Geschichten,  Uta Herrmann

Märchenhafte Zustände

Ein neuer Weg

Es begab sich zu einer Zeit, als der große Regen die Lande überzog und viele Teile der Erde überschwemmte. Einige Tiere konnten aus ihrem Gefängnis fliehen, das die Menschen gebaut hatten, um sie anschauen zu können. Es begann eine Zeit, in der man wieder zusammen halten musste, um nicht unterzugehen. So kam es, das diese Tiere Zuflucht suchten und bald darauf  einen Hügel fanden, auf dem ein großer einladender Baum stand. Mächtig und majestätisch spreizte er seine Äste aus, auf dem viele Vögel Platz fanden. Auch eine sehr weise Eule fand in den Wipfeln ein ruhiges Plätzchen, um sich vor Wind und Wetter schützen zu können. Diese Eule wird in unserer Geschichte eine wichtige Rolle übernehmen, denn sie wird allen Tieren mit ihrer Weisheit und mit ihrem großen Herzen helfen können, einen wichtigen Entschluss zu fassen.
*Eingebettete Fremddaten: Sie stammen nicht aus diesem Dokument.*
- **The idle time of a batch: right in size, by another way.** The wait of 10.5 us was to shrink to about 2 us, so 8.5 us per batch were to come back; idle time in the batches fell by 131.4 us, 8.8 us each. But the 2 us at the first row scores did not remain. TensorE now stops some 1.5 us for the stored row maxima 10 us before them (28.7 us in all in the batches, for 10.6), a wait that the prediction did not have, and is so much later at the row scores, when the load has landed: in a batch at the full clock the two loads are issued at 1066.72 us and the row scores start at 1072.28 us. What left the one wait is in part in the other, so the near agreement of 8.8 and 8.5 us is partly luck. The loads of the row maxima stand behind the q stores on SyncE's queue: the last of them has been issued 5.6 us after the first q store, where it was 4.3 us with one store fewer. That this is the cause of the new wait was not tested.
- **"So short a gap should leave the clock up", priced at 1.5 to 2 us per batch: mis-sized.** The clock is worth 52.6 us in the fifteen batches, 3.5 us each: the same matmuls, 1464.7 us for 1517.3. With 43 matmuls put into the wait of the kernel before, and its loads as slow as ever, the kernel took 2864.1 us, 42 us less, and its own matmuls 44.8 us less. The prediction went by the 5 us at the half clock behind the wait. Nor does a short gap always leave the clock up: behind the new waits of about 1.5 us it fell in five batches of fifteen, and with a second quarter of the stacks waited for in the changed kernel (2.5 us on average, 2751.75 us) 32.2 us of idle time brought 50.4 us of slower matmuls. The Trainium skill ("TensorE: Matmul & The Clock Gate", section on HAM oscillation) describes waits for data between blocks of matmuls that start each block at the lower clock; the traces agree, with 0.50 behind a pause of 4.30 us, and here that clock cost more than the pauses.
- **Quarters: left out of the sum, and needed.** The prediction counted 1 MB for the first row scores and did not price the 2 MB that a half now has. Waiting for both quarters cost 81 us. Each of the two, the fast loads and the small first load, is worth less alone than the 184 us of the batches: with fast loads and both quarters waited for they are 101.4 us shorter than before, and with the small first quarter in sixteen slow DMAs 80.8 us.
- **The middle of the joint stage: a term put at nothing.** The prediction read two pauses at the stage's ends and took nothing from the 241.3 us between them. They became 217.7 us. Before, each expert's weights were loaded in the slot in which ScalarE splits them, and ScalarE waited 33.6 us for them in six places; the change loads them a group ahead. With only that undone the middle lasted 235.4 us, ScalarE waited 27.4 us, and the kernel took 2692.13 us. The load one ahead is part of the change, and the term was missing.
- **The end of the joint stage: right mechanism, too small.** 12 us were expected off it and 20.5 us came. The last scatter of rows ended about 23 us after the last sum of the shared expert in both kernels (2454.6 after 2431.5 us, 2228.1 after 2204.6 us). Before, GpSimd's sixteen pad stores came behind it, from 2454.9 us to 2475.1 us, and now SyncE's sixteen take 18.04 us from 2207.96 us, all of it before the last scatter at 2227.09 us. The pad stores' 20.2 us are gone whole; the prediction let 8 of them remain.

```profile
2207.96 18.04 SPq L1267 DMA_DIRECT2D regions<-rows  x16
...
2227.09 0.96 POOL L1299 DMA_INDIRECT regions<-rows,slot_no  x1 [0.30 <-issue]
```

Das Wasser stieg durch den andauernden Regen immer höher und drohte, auch bald die Anhöhe des Baumes zu erreichen. Alle Tiere hatten noch ein wenig Zeit, um zu überlegen, was für sie das Beste wäre.

Es stieg langsam Panik auf. Einige große Tiere wollten das Wort an sich reißen und die Tiere anleiten, das zu tun, was sie wollten.

Es kam Streit auf. Jeder redetet auf einmal und man verstand letztendlich kein Wort mehr.

Ein lauter Schrei unterbrach das Durcheinander. Der Bär richtete sich auf und verschaffte sich somit Respekt und Ruhe.

Er sah in die verängstigten Augen der Tiere und seine Stimme wurde milder und sanfter. Der Bär schlug vor, dass es ein Tier geben solle, das weise genug sein würde, um die Situation richtig einschätzen zu können, ein Leitungstier  sozusagen, dem alle vertrauen konnten. Plötzlich schauten sie alle zu Eule hoch und riefen ihren Namen. „Eule“ riefen sie, „du kannst uns bestimmt mit deiner Weisheit helfen. Was meinst du? Was sollen wir tun?“

Der Löwe unterbrach plötzlich das Rufen. Er brüllte die Menge an und meinte, dass nur die Tapfersten dazu in der Lage seien, die Tiere anzuleiten.

Ein Streitgespräch brach wieder zwischen einigen Tieren auf.

Der Bär meinte, dass man nur mit Stärke leiten könne. Da widersprach der Hase, der meinte, mit Schnelligkeit käme man am besten voran. Der Fuchs schaltete sich ein und erklärte, dass man nur mit Schläue und Klugheit weiterkäme und der Tiger erhob seine Stimme und preiste seine Erfahrungen an. Er war der Überzeugung, dass man nur mit Tapferkeit weiterkommt.

Und wieder war es der Bär, der mit einem lauten Brüllen die Menge zum Schweigen brachte.

Er bot der Eule wieder das Wort an. Sie schaute auf alle Tiere hinunter und beschloss, sich auf Augenhöhe zu ihnen zu bewegen. Alle warteten auf ihre Worte.

„Ihr Lieben, ich sehe, dass einige unter euch Erfahrungen sammeln konnten und diese in bestimmten Situationen sicherlich sehr hilfreich waren. Doch sehe ich, dass ihr alle Recht habt, mit dem, was ihr sagt. Vereinen wir doch alles zusammen: Mut mit Schnelligkeit und klugen Schritten. Lasst uns einen Plan schmieden, der uns allen zu Gute kommt.“

Alle Tiere waren ratlos und schauten sich gegenseitig deprimiert an. Was sollten sie in einer scheinbar aussichtslosen Situation tun?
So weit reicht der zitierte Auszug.